- Full name: Margaret Elizabeth Kuts
- Born: 7 October 2006 (age 19) Vancouver

Gymnastics career
- Discipline: Rhythmic gymnastics
- Country represented: Canada (2022-present)
- Club: Olympia Rhythmic Gymnastics
- Head coach: Janika Mölder
- Medal record
Rhythmic Gymnastics
Representing Canada
Pan American Championships
| Silver medal – second place | 2025 Asunción | Group all-around |
| Bronze medal – third place | 2022 Rio de Janeiro | Team |

= Margaret Kuts =

Canadian gymnast (born 2006)

Margaret Elizabeth Kuts (born 7 October 2006) is a Canadian rhythmic gymnast. She represents Canada in international competitions as part of the senior group.

== Personal life ==
Kuts took up both rhythmic and artistic gymnastics at age three as a way to channel her energy.
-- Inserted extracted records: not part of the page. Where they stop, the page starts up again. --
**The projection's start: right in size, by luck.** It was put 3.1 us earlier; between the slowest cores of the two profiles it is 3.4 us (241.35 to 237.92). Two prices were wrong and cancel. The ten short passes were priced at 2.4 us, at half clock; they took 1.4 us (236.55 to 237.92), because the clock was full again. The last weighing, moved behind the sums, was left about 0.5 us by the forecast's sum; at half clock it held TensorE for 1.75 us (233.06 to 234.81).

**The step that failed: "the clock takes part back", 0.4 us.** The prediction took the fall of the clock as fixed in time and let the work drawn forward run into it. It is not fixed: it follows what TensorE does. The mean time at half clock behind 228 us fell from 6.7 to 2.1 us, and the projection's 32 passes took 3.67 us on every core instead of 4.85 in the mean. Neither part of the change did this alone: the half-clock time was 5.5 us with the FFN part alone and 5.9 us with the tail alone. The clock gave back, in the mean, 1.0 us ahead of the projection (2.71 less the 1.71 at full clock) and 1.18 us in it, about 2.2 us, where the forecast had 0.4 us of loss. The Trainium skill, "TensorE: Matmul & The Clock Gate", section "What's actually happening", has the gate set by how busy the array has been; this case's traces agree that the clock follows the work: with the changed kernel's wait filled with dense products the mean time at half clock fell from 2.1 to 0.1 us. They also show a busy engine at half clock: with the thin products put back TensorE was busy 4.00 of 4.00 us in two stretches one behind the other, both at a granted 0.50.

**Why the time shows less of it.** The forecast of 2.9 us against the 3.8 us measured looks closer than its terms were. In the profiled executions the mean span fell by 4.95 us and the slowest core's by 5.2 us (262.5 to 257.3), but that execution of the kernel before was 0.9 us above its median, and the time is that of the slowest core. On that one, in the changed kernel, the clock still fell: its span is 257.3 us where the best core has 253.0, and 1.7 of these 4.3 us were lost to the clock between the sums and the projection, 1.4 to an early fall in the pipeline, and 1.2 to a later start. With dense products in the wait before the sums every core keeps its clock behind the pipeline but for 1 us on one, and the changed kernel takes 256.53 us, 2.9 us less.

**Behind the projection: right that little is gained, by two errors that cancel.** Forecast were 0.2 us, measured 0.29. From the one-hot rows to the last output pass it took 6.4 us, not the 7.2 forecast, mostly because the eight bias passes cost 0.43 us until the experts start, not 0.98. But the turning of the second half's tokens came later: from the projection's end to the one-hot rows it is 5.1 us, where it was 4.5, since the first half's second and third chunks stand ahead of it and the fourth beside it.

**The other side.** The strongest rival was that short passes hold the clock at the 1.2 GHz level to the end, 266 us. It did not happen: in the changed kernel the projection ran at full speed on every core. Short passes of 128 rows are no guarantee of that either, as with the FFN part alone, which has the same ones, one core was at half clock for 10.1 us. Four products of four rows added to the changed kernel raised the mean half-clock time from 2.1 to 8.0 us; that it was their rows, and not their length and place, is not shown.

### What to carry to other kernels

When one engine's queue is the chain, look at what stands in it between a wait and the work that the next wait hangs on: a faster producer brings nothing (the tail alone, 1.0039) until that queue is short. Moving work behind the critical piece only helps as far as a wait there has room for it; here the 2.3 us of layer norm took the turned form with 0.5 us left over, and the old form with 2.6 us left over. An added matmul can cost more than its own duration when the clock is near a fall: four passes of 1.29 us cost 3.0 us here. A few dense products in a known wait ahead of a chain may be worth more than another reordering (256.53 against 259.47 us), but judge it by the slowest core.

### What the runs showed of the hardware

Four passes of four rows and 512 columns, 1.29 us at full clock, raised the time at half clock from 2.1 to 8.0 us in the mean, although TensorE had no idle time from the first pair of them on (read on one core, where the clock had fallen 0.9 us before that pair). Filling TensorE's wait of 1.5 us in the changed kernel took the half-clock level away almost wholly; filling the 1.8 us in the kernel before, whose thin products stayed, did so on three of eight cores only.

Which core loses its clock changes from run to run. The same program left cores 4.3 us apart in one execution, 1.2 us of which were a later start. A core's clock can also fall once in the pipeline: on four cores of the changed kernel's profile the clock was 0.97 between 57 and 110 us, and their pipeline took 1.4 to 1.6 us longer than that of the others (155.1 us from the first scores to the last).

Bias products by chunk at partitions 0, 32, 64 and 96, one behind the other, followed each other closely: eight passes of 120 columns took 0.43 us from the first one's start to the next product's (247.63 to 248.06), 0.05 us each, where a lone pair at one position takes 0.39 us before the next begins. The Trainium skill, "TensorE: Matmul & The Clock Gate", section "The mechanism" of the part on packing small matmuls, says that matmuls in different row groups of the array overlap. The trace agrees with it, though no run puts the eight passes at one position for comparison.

When she was nine she decided to focus on rhythmic because of the fusion of athletic difficulty with artistic expression. Since 2024, she's been studying statistics at the University of Toronto Scarborough.

== Career ==
In July 2022, Kuts made her international senior debut performing with clubs and ribbon at the Pan American Championships in Rio de Janeiro, winning bronze in teams along with Carmel Kallemaa, Suzanna Shahbazian and Christina Savchenko.

In November 2024, it was revealed she was called up to integrate the new Canadian group, after the previous one retired, under the guidance of Janika Mölder. She became age-eligible for senior competitions in 2025. The new team debuted at Miss Valentine in Tartu, winning bronze in the All-Around and with 3 balls & 2 hoops. In May she competed in World Cupin Portimão where Canada was 6th overall, 6th with 5 ribbons and 4th with 3 balls &2 hoops. At the Pan American Championships in Asunción, winning silver in the All-Around behind the Brazilian group. The following month the group won gold at the Canadian Championships. In July she took part in the World Cup in Milan, being 16th overall. Later that month the group participated in the stage in Cluj-Napoca, being 16th in the All-Around, 11th with 5 ribbond and 15th in the mixed routine. In August she was selected for her maiden World Championships in Rio de Janeiro along Jana Alemam, Dina Burak, Audrey Lu, Elise Ghosh and Elizabet Piskunov. There they took 24th place in the All-Around, 25th with 5 ribbons, 15th with 3 balls & 2 hoops and 18th in teams.

In 2026 she was confirmed into a renovated group, making her season debut at the Canadian Championships where she won gold. The following month the group was at Miss Valentine winning silver with 5 balls and gold in the 3 hoops & 2 clubs 'final.